- Born: 21 February 1908 Italy
- Died: 11 September 1927 (aged 19) Italy

= Paola Renata Carboni =

Paola Renata Carboni (21 February 1908 - 11 September 1927) was an Italian teenager. In her beatification process, she was declared venerable in 1993.

== Life ==
Carboni was the fourth of eight children of a physician who refused to permit his children to attend church or be instructed in religion. An aunt secretly had the girl baptised and taught her the beginnings of the catechism. When she was fourteen, she and one of her sisters were sent to a separate school and lived near a devout Catholic family who took them to Mass. Both Carboni and her sister began attending church and studying with a priest, who secretly bestowed them the sacrament of Holy Communion and confirmation. The girls eventually told their father, who continued to object to their religious practice but reluctantly allowed them to continue attending church.
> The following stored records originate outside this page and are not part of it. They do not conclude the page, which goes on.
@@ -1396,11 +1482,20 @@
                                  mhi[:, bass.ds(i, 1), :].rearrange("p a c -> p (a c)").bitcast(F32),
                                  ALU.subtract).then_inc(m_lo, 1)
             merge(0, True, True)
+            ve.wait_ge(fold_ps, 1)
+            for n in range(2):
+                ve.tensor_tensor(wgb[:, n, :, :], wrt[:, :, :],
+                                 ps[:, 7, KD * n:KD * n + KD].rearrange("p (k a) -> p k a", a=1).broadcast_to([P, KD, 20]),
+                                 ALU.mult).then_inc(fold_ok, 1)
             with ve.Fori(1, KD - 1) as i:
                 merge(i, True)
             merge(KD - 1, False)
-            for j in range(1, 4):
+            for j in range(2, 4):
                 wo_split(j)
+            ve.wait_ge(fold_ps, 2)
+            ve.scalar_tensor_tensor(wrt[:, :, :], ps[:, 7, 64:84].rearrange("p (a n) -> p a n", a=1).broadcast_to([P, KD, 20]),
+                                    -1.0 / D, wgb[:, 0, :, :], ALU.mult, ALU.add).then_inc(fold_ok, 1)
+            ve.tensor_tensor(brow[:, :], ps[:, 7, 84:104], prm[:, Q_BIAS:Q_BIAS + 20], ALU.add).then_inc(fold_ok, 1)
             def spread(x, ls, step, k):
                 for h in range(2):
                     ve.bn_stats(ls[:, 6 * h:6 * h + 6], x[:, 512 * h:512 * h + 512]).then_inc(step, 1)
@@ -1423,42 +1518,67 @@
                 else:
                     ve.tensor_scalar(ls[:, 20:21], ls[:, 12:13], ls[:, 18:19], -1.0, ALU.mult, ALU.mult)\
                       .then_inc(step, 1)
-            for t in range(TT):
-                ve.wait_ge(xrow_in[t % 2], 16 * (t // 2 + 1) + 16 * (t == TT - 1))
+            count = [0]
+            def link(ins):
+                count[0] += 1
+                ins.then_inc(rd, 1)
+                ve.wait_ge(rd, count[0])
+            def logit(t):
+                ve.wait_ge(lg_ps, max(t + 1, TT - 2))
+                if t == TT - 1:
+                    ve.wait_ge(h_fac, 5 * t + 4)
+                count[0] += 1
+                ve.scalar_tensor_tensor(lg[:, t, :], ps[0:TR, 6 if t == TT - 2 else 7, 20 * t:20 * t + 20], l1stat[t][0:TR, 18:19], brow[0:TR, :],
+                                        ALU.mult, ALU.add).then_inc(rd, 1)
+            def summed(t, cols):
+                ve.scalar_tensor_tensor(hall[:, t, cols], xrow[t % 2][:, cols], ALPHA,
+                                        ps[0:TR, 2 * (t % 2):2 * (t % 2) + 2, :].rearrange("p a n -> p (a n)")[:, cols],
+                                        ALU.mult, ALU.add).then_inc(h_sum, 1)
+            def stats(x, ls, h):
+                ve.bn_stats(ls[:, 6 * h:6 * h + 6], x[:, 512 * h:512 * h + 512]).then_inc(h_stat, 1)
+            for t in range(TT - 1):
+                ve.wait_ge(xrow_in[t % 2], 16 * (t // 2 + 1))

Carboni had hoped to become a missionary, but her weak health, including a form of colic she suffered from age thirteen, prevented it. She became a teacher instead at a Catholic school, where she taught for two years. She also joined the group Catholic Action and served as the diocesan secretary of the Female Youth. Younger girls often came to her for help with their problems and spiritual counsel. She and her sister made a pilgrimage to Rome in the spring of 1927 and visited places frequented by their favourite saint, Therese of Lisieux. During the pilgrimage, Carboni made a vow of virginity.
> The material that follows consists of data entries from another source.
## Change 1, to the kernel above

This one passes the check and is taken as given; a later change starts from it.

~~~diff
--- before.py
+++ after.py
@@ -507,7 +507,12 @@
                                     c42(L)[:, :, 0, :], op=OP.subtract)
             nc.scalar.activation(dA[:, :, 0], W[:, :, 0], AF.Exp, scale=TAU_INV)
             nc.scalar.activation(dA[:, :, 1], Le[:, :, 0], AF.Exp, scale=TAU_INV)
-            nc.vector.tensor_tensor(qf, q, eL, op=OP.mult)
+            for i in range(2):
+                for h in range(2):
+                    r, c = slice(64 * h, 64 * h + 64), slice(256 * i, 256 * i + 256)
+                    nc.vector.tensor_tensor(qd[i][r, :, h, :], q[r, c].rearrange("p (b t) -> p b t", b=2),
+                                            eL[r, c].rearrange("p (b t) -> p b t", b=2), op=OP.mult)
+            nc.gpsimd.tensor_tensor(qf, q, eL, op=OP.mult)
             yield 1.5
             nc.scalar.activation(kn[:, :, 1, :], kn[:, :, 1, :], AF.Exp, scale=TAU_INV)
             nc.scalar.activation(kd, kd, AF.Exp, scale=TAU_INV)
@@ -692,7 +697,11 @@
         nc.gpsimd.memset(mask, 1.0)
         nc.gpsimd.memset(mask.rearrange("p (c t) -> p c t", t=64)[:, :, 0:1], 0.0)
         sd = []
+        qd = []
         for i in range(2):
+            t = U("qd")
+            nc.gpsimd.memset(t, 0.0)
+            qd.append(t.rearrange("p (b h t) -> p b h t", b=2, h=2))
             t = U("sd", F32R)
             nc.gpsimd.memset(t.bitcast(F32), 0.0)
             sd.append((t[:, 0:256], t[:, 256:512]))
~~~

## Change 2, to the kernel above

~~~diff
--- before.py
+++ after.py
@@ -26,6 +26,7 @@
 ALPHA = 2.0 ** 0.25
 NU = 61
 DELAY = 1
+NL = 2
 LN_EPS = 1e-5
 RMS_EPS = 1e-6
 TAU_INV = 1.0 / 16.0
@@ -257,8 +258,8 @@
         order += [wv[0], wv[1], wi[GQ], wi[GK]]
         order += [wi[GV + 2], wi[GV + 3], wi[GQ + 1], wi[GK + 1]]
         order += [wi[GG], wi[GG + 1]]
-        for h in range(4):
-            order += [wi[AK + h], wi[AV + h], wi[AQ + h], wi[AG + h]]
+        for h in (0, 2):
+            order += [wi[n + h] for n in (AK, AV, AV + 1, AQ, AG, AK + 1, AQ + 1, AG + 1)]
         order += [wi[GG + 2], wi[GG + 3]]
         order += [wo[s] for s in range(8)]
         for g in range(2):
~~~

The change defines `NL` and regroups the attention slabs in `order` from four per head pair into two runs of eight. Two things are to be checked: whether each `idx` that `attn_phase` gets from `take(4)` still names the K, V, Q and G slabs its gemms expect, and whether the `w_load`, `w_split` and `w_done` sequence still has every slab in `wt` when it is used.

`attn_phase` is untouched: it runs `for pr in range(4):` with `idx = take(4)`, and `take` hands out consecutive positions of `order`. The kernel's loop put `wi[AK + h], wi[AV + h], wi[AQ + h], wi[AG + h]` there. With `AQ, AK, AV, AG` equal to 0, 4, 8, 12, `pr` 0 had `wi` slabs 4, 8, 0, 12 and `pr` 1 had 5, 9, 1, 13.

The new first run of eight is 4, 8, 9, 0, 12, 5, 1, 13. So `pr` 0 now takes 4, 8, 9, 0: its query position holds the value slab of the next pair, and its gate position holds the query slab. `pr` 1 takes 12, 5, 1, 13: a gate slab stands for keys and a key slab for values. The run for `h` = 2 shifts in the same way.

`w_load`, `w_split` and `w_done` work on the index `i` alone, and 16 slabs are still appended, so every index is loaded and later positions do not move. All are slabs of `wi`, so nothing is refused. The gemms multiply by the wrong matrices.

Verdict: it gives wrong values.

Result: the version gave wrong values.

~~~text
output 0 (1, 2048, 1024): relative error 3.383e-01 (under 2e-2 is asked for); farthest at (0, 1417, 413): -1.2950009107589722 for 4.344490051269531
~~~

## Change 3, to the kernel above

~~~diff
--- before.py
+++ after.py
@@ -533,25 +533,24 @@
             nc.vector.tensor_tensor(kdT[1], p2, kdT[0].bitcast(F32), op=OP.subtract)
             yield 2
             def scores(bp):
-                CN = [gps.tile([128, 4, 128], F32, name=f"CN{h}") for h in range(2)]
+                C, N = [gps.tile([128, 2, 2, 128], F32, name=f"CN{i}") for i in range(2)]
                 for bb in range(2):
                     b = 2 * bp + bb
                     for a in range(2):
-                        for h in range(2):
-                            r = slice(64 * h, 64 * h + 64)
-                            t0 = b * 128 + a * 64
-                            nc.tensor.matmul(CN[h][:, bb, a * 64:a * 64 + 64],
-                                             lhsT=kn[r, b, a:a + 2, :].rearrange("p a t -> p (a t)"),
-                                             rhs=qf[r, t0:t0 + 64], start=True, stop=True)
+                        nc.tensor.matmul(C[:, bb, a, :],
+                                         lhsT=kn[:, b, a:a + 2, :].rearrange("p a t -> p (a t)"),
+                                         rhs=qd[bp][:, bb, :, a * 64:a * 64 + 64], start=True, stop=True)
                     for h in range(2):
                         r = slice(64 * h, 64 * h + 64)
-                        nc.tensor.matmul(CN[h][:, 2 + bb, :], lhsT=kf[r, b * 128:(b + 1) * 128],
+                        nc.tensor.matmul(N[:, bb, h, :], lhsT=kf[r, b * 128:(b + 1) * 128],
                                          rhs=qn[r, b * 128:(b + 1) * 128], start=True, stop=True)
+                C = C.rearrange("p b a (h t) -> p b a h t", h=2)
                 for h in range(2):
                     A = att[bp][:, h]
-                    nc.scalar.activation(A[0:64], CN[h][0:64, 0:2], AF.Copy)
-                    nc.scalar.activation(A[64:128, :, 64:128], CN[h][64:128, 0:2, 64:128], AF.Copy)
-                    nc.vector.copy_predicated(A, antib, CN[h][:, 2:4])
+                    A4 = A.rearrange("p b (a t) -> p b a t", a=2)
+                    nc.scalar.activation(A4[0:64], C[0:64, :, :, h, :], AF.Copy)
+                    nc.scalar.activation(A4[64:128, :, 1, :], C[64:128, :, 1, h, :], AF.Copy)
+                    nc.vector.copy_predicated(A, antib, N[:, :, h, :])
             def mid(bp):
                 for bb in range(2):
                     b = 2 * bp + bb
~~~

In August 1927, Carboni contracted typhus and developed a high fever. She faced death peacefully, to the dismay of her relatives, especially her father, who was helpless to end her suffering or make her well. She was said to have offered up her suffering for the conversion of sinners and for her father, who she hoped would convert to Catholicism. When she died, her father refused to enter the church for her funeral, but did go to the graveyard for the service. He remarked, "Now she is with her God". Some years later, her father did decide to convert to Catholicism.

Carboni was declared venerable by the Roman Catholic Church in 1993. Her remains are interred in the Church of the Madonna of Mercy in Fermo.